I have a lot that I want to write about lately but I am lacking the time.
This week has been hard in terms of exercise. I slept in accidentally one day, thereby missing my workout. I had to force myself to get out of bed this morning. I was just so tired. This week at work has been super stressful and I am exhausted. I would have gone to bed early tonight except that my in-laws were in town and only just left at 11 p.m. I hate to say it but I think I am going to choose getting extra sleep over getting in my workout tomorrow morning. I am just feeling so run down! (And I should be going to bed now instead of blogging but I had a friend who is going through some hard times IM me and can't just leave her hanging, so here I am.)
Oh, oh.

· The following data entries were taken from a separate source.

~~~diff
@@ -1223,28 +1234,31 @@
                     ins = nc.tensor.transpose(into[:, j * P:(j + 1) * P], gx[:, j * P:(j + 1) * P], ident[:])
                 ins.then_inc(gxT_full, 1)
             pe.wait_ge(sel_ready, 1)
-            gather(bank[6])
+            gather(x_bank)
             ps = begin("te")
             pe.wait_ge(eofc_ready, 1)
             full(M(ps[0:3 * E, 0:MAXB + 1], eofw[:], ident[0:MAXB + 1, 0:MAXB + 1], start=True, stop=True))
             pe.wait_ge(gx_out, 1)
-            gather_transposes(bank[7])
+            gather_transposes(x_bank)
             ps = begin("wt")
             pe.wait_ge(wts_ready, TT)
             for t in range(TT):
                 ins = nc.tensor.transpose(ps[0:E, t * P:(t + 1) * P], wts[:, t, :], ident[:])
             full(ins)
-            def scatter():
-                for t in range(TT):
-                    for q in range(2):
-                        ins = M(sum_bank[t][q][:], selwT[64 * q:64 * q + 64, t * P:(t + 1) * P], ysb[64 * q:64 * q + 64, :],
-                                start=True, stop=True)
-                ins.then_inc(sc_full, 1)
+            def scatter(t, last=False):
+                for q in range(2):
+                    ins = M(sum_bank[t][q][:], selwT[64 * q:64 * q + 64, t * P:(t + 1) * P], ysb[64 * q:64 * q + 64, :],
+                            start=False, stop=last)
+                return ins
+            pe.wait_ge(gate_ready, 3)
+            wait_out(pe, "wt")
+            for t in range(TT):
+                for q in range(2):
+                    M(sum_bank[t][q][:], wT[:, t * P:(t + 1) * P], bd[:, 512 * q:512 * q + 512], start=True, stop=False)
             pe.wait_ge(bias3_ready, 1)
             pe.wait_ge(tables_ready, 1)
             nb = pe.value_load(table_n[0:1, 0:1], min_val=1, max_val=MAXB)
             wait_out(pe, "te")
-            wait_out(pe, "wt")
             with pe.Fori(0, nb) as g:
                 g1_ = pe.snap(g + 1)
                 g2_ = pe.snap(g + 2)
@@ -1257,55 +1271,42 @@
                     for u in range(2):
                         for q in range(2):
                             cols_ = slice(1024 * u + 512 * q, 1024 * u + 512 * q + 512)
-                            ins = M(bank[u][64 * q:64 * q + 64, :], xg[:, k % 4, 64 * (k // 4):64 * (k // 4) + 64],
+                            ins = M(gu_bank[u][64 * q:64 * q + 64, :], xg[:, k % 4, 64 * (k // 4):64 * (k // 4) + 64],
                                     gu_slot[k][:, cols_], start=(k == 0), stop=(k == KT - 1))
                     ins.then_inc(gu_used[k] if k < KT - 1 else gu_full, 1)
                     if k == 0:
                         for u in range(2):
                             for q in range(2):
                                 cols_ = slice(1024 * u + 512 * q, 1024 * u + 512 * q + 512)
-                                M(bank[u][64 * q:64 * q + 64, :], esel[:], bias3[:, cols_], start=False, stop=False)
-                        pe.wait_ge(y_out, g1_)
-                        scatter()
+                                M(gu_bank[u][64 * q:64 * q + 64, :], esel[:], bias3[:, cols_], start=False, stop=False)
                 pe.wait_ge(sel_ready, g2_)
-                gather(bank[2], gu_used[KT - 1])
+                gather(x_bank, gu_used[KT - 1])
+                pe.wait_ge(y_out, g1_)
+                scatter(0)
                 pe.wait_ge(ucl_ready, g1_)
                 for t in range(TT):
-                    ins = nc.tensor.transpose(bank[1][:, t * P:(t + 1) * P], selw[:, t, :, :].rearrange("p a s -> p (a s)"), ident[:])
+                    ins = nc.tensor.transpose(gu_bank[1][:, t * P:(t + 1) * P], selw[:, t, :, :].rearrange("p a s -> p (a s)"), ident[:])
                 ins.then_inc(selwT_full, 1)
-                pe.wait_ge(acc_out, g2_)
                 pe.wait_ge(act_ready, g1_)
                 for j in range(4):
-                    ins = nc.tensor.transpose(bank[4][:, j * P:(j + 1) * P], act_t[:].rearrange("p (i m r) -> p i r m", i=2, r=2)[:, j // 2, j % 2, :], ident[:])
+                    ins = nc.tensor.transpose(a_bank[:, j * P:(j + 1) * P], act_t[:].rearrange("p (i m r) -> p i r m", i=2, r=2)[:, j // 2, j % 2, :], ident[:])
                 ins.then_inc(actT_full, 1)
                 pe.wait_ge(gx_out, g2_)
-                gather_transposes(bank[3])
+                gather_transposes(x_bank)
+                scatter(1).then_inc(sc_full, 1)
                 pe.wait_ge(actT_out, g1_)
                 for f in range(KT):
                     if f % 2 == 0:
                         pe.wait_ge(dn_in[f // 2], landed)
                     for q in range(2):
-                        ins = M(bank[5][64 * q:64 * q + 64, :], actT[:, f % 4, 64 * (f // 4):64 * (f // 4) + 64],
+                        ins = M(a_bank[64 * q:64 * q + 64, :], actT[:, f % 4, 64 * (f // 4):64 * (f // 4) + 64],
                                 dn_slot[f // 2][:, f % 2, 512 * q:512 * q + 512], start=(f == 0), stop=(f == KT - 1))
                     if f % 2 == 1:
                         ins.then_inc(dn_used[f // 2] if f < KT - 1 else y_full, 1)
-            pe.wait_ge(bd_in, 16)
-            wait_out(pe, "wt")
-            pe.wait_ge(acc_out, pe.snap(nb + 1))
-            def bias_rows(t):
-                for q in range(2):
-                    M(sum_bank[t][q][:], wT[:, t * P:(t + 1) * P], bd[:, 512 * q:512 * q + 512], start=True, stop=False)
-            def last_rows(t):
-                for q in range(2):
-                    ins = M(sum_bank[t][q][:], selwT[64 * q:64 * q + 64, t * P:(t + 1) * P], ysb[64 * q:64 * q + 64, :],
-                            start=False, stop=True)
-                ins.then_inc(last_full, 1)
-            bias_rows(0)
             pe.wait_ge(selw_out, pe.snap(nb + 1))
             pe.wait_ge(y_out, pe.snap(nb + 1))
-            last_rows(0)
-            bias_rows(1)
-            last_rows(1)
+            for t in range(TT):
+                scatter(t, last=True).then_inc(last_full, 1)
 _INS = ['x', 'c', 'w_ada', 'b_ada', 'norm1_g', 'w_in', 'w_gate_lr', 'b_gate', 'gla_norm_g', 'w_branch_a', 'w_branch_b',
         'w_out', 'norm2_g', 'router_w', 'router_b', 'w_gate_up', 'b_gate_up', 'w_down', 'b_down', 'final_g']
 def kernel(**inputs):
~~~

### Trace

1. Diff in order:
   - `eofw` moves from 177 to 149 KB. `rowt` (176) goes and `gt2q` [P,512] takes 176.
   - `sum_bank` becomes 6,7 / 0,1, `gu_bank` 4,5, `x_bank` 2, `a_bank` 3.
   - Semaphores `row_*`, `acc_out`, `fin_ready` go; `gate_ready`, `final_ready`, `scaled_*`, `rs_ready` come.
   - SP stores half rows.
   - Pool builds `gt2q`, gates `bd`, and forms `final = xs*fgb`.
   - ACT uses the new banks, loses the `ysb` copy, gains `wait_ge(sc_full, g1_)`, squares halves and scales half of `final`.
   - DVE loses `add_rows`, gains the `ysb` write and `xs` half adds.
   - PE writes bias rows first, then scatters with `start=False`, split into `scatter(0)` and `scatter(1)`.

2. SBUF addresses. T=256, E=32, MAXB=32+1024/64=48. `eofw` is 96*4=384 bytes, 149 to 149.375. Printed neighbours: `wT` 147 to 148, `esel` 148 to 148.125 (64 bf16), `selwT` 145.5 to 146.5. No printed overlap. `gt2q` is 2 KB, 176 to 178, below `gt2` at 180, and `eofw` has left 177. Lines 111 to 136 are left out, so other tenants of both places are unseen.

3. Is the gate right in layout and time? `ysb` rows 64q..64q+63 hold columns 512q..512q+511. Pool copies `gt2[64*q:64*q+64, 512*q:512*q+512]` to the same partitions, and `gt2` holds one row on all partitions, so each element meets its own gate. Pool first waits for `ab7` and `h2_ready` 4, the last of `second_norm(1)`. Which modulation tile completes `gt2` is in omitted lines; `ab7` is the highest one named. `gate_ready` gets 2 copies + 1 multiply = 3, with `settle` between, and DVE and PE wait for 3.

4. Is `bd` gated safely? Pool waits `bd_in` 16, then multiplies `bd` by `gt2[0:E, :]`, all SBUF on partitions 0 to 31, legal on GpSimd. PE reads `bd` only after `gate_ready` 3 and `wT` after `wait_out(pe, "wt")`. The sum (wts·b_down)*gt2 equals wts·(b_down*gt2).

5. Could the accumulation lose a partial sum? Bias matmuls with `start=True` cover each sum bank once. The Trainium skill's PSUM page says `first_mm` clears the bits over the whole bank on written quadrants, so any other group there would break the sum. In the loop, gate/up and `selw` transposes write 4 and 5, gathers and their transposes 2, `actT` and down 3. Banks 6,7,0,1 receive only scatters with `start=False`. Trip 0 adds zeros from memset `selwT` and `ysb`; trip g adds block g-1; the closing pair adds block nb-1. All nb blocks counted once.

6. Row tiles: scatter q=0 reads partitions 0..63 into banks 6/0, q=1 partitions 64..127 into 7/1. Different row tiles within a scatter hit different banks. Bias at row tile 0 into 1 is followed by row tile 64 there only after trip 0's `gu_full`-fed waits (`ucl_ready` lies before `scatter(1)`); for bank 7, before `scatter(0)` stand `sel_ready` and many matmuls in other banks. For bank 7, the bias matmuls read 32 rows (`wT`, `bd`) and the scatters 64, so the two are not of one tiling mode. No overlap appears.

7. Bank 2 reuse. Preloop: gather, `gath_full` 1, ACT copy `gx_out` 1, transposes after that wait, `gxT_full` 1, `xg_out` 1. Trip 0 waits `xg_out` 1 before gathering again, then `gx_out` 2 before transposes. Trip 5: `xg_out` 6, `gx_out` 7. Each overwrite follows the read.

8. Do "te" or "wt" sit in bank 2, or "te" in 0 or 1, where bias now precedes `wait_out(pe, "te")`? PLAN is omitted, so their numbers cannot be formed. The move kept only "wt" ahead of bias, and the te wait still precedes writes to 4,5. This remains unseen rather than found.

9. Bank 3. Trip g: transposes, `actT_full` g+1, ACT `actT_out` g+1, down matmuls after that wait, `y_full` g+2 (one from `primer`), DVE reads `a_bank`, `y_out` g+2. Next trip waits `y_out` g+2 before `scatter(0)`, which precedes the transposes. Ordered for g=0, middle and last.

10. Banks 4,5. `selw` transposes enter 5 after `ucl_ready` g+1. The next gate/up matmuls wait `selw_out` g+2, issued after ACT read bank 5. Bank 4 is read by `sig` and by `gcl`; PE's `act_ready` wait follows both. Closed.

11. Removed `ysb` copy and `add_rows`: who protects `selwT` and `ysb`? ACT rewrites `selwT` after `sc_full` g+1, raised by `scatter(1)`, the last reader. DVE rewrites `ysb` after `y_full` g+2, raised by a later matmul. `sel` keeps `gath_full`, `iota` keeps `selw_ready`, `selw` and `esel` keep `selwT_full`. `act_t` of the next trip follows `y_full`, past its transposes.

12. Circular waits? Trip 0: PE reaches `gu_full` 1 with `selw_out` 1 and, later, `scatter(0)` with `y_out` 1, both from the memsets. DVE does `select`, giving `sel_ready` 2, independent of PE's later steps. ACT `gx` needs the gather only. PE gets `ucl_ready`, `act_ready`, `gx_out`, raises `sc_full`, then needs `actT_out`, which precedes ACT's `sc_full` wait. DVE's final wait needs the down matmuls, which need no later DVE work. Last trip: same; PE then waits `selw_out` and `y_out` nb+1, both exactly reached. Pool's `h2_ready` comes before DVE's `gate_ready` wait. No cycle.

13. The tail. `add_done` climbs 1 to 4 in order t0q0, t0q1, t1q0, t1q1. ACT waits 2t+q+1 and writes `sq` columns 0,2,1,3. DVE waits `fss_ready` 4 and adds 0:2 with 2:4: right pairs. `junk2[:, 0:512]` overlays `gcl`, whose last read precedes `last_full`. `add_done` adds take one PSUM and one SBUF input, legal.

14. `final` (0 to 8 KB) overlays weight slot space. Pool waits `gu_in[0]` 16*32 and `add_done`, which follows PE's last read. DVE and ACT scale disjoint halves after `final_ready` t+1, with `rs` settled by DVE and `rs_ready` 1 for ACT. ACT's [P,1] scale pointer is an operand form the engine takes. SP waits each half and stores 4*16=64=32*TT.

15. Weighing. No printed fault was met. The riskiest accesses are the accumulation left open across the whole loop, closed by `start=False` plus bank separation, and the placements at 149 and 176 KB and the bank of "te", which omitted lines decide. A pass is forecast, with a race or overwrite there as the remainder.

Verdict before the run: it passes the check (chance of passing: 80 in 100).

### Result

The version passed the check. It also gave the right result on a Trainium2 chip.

And speaking of work being stressful... When I am stressed, that is one of the times I am an emotional eater. Sometimes I can resist the urge. But it's hard. Well, it's that time of the month, I think, and that means feeling super snacky on top of that. I could have made better food choices this week. I had a candy bar yesterday AND another today!
And tomorrow is weight and measurements day! Doh! Thanks Mother Nature for packing the need to eat everything in sight and extra bloating into the same week!
Oh, oh. And speaking of food. I think I am going to make a Food Log post at the beginning of each week and then edit that post with my food log for each day. Making a new post for each food log felt like it was cluttering up my blog but I don't want to give up being accountable somewhere for what I am eating somewhere public.
There's more, of course, but for now - bed.